• _What needs to be done_: State how many lines of the listing below include the word "removed". Give only the number.

--- Given records Enclosed Below ---

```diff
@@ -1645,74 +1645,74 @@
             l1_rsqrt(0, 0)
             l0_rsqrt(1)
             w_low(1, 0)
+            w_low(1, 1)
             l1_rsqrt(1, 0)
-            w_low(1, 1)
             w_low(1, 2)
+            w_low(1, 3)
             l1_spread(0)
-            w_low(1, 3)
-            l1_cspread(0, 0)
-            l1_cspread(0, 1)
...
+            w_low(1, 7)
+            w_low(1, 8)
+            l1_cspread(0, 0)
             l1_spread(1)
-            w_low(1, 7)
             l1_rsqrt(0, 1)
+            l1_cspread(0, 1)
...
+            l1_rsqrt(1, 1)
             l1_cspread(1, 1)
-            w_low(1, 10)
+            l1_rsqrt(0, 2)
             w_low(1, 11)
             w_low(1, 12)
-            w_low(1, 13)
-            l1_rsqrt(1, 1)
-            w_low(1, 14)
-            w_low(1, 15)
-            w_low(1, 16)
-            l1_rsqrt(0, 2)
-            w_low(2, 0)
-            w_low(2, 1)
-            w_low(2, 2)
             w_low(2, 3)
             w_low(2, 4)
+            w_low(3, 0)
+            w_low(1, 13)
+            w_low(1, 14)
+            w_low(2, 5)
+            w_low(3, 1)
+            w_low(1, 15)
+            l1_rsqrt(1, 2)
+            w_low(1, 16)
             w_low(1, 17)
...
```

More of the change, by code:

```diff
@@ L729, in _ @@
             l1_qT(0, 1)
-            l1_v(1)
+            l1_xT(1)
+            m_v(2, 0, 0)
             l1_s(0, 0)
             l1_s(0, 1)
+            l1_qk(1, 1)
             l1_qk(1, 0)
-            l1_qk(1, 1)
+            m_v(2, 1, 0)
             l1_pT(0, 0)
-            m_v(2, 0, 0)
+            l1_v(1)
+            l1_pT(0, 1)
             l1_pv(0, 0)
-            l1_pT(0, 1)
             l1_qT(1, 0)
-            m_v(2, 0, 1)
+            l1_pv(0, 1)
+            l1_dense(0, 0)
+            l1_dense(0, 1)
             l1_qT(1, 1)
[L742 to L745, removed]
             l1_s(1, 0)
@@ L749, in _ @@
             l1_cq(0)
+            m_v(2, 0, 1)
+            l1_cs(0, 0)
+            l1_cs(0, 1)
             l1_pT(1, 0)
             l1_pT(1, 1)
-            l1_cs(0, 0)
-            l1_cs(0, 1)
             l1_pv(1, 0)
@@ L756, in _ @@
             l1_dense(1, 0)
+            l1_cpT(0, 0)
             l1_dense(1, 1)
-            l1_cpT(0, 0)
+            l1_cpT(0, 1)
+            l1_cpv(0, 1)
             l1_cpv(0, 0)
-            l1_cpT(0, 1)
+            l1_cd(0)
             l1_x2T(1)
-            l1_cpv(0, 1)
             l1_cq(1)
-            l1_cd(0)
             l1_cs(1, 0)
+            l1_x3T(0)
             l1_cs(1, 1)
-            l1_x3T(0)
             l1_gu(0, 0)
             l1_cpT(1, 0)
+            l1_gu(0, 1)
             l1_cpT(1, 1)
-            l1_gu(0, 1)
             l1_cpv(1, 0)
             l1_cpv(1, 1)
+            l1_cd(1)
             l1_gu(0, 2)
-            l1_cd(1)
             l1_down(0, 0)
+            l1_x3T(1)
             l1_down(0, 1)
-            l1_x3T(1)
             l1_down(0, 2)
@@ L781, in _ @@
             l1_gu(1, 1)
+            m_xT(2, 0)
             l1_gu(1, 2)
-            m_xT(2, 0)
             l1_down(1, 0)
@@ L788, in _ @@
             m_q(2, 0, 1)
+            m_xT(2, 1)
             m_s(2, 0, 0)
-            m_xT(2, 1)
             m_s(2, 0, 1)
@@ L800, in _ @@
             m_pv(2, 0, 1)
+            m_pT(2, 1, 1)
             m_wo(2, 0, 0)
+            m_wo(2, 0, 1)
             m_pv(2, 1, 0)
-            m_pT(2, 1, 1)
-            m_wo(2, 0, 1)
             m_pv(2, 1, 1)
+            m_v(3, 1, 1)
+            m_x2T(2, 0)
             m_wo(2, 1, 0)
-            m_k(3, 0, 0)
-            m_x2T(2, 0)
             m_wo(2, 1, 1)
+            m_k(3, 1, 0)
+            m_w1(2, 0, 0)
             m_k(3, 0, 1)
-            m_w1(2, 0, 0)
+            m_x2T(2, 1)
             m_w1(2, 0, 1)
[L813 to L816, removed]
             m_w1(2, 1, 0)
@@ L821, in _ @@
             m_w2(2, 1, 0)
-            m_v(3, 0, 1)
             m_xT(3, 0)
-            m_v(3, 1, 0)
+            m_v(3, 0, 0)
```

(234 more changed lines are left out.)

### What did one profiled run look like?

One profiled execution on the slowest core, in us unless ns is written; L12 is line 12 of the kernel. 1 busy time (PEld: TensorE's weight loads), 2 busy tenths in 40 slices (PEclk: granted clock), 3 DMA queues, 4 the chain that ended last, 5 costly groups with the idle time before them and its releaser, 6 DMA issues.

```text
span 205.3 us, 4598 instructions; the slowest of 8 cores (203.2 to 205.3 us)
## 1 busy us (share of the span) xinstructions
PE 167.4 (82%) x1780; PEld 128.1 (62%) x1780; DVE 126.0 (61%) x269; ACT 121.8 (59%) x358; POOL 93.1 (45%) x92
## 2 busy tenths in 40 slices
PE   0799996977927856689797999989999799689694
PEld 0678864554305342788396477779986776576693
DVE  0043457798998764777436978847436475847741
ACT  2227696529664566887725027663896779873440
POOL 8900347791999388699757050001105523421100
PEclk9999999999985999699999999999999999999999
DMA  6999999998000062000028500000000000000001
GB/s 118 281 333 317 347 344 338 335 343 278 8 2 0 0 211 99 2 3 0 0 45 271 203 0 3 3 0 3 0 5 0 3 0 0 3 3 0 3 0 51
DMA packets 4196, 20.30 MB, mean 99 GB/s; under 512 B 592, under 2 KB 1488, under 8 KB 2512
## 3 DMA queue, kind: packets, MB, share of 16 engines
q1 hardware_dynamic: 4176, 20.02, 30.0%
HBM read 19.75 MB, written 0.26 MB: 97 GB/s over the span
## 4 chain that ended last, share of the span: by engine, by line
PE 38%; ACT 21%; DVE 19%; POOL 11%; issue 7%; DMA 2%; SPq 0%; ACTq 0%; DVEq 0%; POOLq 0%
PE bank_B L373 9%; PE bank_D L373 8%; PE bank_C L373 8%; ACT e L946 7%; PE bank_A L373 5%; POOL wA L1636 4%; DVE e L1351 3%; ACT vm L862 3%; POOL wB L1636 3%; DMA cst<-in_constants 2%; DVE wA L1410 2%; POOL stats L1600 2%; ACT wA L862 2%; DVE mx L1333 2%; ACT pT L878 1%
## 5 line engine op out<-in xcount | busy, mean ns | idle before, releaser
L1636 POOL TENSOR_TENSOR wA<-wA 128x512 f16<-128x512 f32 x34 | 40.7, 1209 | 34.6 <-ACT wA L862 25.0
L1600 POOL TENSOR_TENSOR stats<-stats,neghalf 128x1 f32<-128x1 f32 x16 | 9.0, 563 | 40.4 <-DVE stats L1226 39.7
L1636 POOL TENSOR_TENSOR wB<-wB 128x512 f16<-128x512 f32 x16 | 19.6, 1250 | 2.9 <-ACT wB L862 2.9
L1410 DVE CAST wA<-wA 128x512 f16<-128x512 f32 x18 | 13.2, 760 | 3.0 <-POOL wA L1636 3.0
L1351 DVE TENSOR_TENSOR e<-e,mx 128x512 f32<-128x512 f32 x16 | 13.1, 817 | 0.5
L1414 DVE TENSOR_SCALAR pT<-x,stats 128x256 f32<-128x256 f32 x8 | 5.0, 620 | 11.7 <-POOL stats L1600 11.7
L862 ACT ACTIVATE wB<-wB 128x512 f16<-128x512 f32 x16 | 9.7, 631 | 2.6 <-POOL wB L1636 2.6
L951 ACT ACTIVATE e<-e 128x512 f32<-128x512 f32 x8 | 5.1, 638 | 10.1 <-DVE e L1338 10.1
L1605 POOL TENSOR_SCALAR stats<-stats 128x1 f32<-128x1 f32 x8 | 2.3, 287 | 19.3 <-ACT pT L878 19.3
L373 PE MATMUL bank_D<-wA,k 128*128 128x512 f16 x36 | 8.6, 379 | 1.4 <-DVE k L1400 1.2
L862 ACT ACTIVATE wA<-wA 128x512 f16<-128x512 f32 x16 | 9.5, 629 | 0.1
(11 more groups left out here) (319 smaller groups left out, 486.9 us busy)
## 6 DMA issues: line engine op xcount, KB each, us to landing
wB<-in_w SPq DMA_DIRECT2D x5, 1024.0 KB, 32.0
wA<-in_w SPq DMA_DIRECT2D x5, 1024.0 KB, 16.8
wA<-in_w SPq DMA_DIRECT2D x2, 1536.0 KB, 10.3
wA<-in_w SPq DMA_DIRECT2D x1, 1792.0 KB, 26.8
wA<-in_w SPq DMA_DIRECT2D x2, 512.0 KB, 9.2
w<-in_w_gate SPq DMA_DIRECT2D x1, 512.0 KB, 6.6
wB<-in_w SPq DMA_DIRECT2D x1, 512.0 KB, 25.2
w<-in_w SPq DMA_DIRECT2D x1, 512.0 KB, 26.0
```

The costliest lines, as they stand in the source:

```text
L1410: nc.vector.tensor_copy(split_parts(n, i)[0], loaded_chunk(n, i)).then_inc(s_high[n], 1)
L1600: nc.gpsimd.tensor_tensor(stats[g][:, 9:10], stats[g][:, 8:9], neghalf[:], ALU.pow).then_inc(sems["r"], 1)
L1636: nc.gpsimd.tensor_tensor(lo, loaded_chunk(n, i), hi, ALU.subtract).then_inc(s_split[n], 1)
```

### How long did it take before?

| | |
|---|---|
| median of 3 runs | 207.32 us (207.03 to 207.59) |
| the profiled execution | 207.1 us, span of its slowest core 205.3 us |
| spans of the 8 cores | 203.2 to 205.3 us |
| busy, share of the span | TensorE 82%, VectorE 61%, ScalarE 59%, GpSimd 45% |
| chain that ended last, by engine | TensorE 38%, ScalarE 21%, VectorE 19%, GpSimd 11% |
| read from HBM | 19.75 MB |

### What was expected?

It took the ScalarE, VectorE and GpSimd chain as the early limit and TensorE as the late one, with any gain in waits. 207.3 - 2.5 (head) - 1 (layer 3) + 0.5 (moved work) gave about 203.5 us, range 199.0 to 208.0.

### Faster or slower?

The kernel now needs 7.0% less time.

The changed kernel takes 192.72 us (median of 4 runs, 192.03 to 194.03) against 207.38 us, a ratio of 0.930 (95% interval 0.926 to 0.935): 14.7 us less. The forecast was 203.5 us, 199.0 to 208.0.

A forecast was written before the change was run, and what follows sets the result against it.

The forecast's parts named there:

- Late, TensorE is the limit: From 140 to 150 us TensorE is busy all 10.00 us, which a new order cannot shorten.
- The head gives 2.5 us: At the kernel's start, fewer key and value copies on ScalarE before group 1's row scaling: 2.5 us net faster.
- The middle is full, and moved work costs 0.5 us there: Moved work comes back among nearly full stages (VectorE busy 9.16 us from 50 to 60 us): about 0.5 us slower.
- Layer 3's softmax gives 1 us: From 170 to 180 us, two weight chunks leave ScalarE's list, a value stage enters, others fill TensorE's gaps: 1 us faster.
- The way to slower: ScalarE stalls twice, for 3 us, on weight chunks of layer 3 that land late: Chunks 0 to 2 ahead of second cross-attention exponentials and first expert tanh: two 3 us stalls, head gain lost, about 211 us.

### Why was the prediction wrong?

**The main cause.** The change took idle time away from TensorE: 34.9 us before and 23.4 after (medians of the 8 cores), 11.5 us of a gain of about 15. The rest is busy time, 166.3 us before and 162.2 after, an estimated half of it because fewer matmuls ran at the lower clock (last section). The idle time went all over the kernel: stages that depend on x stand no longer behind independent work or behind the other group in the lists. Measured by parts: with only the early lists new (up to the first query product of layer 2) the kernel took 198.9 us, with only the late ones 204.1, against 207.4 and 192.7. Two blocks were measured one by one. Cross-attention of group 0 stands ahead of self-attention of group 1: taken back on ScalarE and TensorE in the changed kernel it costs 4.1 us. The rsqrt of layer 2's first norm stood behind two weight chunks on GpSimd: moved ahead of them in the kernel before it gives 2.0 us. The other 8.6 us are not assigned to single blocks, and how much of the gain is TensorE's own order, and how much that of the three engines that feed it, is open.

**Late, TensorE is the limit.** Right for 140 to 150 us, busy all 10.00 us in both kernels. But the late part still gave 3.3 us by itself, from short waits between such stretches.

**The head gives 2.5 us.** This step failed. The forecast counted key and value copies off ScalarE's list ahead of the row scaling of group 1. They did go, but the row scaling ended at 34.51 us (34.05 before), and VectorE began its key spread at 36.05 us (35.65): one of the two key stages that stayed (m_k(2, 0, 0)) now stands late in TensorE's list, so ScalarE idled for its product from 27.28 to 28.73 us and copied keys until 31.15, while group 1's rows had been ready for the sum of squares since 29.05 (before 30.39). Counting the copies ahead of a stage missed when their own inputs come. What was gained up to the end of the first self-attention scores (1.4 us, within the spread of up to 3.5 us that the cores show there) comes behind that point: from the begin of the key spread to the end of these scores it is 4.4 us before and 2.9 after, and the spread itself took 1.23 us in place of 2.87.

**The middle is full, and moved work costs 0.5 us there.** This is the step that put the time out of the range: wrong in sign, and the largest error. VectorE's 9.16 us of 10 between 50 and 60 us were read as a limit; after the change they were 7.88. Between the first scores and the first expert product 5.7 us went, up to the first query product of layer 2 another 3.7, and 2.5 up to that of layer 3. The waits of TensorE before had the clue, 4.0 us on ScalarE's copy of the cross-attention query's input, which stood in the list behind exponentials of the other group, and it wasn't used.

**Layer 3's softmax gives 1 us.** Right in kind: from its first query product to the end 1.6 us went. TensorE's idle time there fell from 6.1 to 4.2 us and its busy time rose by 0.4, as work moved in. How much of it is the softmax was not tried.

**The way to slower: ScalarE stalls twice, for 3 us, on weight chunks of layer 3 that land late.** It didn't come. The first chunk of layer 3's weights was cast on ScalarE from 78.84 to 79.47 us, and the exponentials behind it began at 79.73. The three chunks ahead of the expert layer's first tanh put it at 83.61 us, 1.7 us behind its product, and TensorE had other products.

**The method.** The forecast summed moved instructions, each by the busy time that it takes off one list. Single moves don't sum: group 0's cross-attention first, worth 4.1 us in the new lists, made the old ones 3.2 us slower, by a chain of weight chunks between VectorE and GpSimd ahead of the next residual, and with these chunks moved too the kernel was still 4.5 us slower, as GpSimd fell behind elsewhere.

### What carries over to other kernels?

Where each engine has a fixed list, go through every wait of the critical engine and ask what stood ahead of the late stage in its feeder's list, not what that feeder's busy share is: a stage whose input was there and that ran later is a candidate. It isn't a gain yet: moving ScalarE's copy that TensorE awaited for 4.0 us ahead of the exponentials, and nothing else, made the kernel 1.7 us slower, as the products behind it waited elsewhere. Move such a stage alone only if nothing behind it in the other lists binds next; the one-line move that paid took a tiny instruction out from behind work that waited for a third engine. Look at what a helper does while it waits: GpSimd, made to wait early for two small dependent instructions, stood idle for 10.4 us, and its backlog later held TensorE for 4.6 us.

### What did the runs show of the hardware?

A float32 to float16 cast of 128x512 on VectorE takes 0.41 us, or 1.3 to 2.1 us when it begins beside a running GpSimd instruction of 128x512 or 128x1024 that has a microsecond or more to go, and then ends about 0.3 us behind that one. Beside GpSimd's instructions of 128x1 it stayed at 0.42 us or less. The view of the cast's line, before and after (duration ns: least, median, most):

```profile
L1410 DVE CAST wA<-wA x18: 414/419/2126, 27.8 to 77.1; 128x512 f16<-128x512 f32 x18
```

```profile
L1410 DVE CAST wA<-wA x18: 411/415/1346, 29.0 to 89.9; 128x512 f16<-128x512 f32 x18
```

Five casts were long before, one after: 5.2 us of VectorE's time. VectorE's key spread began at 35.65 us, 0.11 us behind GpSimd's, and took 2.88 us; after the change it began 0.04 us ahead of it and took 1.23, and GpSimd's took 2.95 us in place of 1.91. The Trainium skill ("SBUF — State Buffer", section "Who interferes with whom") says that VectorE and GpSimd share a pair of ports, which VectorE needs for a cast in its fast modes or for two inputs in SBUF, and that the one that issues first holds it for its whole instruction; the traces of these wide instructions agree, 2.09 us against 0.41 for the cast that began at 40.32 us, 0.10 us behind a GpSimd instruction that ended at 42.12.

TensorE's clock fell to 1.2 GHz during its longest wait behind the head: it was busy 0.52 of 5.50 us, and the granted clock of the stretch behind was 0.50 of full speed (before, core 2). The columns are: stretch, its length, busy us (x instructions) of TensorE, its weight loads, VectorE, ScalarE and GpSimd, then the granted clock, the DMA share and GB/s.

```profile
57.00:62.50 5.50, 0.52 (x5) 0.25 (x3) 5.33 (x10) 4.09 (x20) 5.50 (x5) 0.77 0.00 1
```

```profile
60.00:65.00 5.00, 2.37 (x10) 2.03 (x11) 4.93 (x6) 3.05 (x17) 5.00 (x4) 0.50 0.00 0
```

--- End of Enclosed Given records ---

• _Task output_: 2